Por Diego M. Gámez Espinosa
La frase que nos dicen frecuentemente nuestras madres cuando se molestan por cosas que decimos y que contravienen las reglas en casa: “tu solo hablas por hablar”; es generalmente un error que no resolvemos en lo inmediato, pero que en ocasiones nos creemos.
En realidad nadie que haya nacido con la capacidad de pensar y desarrollar un lenguaje, una lengua y el proceso de fonación, habla por hablar. Todos con esas capacidades pensamos lo que decimos por una razón: los seres humanos podemos darle significado a las cosas.
Ya Platón y Aristóteles, uno naturalista y otro convencionalista, hace siglos se refirieron a una “cosa que representa a otra cosa.
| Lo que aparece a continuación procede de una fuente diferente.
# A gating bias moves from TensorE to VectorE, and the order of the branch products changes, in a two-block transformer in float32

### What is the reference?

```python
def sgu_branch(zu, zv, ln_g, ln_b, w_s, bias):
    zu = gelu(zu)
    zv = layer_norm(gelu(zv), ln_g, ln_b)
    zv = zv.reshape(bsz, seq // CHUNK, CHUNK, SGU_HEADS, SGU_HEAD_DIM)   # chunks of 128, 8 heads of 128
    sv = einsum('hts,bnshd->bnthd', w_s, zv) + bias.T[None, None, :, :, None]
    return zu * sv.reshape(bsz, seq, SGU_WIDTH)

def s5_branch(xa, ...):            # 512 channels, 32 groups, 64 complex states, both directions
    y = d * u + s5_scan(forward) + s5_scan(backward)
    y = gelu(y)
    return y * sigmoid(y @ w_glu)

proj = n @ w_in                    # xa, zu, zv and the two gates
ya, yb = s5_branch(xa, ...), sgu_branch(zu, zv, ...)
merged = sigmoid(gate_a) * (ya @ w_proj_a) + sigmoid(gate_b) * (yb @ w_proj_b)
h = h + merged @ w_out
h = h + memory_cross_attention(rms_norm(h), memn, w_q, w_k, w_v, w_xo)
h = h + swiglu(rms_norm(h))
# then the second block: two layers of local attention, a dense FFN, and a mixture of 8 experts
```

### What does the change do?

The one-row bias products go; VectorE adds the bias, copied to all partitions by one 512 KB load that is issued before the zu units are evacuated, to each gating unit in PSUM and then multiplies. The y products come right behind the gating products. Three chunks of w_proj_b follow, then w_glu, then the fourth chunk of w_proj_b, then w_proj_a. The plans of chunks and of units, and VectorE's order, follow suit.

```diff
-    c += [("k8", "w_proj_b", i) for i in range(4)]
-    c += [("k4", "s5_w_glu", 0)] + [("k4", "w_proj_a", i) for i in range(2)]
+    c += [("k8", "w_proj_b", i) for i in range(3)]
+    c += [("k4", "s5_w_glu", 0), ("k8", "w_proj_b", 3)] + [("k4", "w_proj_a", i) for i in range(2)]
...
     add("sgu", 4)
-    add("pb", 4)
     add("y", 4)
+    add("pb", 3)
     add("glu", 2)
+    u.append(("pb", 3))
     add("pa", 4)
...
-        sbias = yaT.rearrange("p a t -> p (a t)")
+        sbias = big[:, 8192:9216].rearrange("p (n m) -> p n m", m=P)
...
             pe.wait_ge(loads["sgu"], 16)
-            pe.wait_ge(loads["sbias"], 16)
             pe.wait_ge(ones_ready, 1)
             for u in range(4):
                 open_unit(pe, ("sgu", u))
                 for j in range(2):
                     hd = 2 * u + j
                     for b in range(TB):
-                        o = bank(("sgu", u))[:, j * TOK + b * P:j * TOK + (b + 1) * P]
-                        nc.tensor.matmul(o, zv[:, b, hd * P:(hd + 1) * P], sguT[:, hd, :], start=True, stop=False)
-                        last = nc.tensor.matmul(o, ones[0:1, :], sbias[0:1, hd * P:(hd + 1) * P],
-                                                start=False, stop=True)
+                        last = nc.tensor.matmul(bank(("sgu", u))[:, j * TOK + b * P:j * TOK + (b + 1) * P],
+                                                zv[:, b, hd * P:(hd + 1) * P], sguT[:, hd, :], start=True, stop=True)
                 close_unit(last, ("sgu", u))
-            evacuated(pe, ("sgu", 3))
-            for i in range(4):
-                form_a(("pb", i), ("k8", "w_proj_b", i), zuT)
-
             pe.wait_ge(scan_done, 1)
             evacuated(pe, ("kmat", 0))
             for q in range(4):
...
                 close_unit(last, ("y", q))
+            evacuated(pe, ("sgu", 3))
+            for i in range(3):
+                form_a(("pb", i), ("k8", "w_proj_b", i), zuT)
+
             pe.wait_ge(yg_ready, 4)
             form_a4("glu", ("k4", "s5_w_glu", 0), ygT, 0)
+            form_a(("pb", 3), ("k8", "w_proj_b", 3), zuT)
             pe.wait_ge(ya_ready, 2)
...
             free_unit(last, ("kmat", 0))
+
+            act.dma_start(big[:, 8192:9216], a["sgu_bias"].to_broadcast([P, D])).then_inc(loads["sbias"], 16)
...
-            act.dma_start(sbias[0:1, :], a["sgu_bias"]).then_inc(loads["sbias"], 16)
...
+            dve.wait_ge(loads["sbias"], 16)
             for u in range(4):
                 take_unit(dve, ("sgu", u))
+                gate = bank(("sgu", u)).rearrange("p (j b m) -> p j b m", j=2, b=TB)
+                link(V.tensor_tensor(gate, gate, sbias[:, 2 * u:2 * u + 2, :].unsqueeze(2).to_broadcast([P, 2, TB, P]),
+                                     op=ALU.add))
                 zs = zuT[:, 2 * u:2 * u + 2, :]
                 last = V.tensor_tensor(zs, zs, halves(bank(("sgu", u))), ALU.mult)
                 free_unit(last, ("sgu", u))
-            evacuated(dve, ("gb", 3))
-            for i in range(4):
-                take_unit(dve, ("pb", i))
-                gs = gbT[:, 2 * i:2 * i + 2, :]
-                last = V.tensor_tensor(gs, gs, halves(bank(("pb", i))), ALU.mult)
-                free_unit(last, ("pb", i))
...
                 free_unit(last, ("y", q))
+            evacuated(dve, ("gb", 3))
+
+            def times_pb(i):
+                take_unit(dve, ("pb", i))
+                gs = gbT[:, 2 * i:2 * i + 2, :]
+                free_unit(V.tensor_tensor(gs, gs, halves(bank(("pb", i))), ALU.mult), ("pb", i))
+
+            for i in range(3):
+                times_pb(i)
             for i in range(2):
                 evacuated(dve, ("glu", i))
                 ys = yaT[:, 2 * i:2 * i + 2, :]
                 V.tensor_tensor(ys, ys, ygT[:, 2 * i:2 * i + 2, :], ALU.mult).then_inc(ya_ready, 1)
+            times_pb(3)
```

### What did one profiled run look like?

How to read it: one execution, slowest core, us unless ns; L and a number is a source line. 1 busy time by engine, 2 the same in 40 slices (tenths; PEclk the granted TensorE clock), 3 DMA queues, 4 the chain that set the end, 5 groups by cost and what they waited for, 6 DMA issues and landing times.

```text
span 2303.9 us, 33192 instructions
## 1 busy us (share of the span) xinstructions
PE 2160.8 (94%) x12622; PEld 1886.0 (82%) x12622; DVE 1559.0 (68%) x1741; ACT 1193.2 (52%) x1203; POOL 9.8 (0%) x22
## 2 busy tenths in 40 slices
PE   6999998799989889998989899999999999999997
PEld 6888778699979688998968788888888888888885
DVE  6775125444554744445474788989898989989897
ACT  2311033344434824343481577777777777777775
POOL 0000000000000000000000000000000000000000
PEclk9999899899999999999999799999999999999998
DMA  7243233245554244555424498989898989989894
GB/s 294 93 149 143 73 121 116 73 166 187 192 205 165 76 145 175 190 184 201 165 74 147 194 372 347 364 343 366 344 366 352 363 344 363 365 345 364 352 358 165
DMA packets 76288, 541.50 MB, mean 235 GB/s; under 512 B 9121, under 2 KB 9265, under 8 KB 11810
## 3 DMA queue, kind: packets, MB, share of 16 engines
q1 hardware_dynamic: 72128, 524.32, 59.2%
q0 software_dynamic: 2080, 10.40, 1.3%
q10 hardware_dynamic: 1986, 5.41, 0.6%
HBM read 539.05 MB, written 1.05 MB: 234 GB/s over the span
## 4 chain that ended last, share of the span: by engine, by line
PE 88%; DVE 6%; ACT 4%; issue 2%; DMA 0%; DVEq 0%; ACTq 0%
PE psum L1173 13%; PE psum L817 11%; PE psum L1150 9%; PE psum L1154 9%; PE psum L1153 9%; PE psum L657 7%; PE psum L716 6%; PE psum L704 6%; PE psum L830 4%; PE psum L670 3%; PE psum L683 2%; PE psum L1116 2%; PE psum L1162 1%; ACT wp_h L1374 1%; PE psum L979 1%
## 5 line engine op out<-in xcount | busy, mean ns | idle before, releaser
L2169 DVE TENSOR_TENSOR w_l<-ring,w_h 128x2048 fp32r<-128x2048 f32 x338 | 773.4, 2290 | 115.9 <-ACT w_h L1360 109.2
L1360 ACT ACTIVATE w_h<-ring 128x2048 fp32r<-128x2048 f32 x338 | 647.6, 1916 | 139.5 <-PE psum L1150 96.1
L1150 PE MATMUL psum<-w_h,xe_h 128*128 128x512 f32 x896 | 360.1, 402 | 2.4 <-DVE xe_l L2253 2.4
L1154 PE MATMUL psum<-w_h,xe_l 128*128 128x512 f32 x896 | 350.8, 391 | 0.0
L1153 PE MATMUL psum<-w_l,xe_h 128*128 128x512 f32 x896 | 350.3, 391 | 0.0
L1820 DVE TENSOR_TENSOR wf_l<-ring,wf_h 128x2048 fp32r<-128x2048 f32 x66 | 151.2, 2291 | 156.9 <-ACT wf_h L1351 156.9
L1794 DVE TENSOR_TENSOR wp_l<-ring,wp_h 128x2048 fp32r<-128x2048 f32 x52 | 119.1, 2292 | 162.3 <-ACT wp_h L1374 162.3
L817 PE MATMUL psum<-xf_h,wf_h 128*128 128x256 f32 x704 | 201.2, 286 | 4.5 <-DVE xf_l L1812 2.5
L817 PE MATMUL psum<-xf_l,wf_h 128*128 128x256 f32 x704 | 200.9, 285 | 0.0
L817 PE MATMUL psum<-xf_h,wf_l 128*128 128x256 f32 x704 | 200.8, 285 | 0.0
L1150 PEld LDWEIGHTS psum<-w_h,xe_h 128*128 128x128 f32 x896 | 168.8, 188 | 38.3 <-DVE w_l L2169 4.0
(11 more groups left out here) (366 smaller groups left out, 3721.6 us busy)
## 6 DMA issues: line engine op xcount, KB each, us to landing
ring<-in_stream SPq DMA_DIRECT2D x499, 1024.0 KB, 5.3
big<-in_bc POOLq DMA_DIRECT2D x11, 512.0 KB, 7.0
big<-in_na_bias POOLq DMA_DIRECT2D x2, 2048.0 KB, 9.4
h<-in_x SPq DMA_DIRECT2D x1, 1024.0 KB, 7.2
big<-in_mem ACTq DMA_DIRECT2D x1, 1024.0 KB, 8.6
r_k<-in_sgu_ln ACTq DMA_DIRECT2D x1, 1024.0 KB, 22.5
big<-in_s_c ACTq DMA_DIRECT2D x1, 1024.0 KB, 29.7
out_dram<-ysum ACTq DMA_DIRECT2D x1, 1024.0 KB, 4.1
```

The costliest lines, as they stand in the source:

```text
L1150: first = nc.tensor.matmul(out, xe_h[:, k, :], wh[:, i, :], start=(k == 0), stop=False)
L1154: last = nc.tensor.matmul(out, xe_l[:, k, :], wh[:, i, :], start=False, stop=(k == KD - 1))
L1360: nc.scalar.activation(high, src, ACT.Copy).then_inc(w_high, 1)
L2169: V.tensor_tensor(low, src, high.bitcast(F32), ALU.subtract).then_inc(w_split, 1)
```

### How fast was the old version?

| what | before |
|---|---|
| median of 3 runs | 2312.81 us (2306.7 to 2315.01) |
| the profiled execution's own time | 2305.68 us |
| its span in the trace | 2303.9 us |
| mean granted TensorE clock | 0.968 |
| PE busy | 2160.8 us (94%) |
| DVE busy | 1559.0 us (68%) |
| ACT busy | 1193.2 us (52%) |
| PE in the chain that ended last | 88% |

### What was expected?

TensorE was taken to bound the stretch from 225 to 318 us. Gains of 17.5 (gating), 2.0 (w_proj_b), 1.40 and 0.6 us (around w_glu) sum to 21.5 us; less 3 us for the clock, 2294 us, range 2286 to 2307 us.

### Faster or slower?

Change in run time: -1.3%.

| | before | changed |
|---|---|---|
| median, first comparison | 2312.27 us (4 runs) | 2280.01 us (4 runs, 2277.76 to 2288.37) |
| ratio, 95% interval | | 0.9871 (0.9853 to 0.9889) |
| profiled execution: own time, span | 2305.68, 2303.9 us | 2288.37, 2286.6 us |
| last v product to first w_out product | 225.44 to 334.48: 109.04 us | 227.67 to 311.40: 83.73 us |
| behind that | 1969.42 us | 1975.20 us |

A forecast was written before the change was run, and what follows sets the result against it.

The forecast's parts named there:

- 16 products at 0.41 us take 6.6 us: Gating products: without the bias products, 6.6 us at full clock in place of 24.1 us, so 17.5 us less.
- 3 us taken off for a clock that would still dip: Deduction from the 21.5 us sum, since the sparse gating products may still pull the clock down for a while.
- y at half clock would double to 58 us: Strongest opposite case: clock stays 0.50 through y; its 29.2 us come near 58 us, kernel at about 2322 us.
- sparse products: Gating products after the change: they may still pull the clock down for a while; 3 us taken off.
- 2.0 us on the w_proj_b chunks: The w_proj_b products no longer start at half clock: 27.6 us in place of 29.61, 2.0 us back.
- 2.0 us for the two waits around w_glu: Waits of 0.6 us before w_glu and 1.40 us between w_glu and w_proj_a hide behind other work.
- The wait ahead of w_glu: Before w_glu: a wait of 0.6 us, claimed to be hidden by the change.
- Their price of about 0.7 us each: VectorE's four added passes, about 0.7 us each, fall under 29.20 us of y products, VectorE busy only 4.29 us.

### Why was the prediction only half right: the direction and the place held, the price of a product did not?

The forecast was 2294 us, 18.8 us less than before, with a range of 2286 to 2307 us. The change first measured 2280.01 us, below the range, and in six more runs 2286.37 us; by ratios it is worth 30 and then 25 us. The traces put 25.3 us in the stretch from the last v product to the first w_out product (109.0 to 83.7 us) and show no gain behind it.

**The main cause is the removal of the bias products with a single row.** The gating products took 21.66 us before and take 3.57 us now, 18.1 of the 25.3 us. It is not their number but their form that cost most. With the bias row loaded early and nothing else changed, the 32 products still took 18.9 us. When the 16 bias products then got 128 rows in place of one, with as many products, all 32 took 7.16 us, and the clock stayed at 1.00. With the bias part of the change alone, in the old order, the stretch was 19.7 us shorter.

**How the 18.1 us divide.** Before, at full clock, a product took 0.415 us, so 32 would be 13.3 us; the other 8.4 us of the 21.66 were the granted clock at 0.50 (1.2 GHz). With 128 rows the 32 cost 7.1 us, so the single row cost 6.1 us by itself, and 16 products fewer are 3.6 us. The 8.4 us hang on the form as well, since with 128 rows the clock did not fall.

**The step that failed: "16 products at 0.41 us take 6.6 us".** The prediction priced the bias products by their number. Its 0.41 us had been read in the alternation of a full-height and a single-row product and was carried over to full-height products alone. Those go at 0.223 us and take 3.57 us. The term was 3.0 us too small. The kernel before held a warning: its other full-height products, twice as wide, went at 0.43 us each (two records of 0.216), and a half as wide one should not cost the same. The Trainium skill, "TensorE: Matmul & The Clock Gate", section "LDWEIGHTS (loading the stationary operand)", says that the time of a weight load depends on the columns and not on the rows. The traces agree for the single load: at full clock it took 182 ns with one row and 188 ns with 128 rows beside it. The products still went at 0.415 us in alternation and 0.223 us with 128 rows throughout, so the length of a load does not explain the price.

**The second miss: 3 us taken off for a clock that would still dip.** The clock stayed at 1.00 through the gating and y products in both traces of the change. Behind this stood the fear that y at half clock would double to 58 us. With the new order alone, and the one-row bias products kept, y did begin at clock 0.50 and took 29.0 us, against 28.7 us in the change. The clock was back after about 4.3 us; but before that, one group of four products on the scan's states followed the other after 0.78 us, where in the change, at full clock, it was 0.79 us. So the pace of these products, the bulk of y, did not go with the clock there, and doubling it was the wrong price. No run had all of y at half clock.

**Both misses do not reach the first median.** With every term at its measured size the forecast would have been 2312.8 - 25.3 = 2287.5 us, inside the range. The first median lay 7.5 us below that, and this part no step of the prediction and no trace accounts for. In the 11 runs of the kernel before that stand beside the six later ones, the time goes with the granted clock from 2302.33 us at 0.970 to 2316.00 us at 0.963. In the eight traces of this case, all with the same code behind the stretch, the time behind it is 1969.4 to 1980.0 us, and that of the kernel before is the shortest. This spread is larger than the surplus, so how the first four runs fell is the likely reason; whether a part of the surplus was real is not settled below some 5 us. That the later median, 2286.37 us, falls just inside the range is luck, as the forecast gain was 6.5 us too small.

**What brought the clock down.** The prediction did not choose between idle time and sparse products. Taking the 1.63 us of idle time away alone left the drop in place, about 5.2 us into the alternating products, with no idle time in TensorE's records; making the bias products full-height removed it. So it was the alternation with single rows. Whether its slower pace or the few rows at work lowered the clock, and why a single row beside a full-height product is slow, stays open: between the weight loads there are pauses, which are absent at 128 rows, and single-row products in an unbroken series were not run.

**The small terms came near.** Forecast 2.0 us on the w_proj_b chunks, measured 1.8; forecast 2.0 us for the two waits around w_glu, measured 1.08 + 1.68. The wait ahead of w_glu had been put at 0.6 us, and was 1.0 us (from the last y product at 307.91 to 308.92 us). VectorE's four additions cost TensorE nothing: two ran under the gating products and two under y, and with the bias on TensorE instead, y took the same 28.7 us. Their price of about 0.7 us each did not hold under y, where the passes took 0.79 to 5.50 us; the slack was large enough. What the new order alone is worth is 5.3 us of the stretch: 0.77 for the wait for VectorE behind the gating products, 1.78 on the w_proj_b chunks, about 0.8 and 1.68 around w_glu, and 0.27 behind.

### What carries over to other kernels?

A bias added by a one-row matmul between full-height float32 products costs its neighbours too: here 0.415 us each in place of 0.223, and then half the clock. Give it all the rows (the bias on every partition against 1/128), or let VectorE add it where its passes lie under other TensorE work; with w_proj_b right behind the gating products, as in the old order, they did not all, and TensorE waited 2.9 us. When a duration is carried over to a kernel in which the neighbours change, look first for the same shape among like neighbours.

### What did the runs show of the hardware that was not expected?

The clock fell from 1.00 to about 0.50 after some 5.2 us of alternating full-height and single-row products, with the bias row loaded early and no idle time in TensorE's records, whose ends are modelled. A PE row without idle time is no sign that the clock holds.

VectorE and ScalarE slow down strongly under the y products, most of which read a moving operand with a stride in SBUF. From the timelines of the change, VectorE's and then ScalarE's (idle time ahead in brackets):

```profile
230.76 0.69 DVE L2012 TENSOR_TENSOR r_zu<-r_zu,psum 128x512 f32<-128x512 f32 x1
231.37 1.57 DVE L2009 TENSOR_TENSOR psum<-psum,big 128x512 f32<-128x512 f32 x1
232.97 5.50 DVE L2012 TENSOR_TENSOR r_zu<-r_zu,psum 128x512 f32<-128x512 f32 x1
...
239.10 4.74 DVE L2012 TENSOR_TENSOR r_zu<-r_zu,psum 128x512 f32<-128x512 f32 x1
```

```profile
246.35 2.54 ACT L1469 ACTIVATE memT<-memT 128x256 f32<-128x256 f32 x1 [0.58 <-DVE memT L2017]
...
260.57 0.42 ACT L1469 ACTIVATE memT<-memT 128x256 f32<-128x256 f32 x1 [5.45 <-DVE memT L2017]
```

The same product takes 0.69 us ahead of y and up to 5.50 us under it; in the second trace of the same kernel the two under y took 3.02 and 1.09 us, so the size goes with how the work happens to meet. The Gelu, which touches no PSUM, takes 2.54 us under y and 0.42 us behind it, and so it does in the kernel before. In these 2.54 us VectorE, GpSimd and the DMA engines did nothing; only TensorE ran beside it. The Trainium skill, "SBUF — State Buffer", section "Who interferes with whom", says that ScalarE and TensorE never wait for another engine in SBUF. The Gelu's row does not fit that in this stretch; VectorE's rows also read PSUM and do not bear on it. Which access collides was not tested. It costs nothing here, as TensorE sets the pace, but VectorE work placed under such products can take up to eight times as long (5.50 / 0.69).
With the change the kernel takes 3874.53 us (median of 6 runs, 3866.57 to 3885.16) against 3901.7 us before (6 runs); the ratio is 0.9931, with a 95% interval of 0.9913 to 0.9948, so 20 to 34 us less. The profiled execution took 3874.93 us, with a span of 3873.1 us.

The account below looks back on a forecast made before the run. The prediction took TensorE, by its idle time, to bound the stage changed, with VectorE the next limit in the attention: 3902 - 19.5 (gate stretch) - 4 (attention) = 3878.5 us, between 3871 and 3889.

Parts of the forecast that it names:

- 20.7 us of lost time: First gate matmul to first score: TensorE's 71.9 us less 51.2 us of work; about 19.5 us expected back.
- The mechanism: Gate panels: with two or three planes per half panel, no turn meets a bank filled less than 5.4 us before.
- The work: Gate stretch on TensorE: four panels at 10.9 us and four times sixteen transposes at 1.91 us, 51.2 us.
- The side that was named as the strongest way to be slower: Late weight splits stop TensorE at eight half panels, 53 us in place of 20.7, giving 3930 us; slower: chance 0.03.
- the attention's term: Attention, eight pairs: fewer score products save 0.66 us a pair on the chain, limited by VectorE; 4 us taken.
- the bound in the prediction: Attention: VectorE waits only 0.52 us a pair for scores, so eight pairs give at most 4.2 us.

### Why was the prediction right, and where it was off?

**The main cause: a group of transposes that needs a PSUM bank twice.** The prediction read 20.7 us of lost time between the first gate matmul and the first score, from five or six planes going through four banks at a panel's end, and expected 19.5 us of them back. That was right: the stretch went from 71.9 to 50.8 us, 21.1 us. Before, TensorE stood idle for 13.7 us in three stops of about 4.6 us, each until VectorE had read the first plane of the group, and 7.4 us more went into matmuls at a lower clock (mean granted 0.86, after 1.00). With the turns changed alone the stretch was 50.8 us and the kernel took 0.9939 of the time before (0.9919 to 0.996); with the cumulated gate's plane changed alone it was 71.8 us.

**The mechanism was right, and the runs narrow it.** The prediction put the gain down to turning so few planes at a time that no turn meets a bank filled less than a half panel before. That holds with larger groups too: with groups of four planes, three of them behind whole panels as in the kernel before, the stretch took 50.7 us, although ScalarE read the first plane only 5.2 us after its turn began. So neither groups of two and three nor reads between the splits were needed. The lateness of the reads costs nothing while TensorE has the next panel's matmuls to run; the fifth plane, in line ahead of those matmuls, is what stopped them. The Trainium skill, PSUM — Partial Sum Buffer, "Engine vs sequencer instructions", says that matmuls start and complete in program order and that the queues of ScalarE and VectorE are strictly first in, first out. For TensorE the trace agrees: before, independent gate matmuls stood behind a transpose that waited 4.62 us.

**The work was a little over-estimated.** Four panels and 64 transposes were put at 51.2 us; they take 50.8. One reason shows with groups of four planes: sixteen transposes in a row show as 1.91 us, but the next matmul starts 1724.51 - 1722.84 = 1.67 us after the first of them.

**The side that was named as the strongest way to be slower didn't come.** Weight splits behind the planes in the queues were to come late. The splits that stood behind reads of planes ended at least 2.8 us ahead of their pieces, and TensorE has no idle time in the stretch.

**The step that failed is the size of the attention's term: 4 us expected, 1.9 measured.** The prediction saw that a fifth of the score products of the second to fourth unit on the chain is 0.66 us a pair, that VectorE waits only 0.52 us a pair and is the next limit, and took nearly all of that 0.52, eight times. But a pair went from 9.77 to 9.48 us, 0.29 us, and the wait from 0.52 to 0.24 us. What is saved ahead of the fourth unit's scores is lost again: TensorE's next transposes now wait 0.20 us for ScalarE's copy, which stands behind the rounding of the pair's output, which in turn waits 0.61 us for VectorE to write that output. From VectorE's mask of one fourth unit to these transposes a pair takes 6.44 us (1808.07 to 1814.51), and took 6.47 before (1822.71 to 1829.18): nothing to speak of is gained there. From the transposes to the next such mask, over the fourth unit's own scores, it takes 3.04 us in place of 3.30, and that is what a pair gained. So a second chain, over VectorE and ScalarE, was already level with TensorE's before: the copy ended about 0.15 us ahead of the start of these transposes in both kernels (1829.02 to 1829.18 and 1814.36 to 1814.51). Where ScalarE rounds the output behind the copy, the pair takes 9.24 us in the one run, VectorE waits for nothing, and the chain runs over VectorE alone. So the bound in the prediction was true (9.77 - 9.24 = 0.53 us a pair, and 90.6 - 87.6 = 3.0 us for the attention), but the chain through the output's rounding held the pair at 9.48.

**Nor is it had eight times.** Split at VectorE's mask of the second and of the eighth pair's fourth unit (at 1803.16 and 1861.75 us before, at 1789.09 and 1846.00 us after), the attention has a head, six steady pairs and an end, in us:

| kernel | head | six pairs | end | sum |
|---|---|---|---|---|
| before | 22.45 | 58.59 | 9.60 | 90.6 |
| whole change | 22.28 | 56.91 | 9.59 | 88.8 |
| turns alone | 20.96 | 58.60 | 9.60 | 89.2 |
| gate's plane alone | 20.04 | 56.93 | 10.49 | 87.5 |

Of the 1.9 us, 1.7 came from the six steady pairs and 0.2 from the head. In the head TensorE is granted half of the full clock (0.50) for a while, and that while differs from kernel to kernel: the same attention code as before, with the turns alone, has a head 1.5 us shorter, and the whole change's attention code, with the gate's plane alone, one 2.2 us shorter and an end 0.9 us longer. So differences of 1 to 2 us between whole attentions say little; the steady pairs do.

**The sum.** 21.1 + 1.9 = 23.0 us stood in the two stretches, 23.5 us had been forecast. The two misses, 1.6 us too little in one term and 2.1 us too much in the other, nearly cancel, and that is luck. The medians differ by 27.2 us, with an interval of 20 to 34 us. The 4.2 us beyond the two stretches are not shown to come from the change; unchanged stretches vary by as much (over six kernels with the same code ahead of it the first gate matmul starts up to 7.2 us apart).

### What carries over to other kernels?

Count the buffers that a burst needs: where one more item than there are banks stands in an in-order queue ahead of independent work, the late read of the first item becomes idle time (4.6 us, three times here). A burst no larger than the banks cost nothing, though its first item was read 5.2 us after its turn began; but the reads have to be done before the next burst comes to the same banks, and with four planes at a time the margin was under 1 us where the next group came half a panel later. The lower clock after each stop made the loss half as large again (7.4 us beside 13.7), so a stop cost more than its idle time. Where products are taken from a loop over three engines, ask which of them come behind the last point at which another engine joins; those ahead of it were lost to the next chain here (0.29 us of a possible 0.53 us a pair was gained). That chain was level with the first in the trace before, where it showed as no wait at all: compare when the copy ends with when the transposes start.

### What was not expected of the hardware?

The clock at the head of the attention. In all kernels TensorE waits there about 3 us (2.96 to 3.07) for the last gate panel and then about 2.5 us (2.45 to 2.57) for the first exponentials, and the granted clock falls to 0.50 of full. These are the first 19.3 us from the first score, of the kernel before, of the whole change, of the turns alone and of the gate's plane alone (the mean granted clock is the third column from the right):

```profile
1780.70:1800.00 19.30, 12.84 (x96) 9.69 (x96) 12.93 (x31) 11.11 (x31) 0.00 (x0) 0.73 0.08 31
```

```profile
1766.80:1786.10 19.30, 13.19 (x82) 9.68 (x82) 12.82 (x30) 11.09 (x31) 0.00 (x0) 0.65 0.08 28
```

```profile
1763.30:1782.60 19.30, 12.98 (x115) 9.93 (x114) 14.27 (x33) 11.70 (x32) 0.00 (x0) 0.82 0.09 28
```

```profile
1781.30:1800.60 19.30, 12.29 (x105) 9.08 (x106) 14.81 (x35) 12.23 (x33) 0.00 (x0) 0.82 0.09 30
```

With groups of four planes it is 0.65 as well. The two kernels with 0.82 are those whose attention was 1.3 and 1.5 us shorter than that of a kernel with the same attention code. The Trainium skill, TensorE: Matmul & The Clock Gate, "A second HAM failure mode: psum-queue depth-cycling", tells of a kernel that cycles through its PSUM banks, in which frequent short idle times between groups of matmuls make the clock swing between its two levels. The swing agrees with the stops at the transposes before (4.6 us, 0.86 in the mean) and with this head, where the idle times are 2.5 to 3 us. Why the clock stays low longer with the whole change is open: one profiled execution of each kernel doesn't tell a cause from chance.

Es decir, lo que está en lugar de otra cosa y que hace sus veces”. Un concepto que los humanos usamos a diario, pero que al analizar nos resulta tan complejo: el signo.
Si en un concurso de conceptos, tuvieran que elegir al más complejo e importante, el signo sería el ganador, puesto que gracias a él podemos construir nuestros contextos culturales y entender nuestro entorno humano y hasta natural.
Gracias al estudio que del Signo también han hecho, entre muchos, Humberto Eco, Bertrand Rusell o Ferdinand de Saussure, hoy podemos entender, por ejemplo, por qué una oblea en la feria es una oblea y en la iglesia es “la carne de Cristo”.
Una comunidad como la católica ha decidido, mediante una convención lingüístico-social, que la oblea represente la carne de Cristo dentro de la Iglesia y en contextos específicos, así el objeto real de la feria o la cocina, toma un nuevo significado dado socialmente por un grupo de personas que han llegado a ese acuerdo: una cosa que representa a otra cosa, igual que la letra, la palabra o incluso el sonido.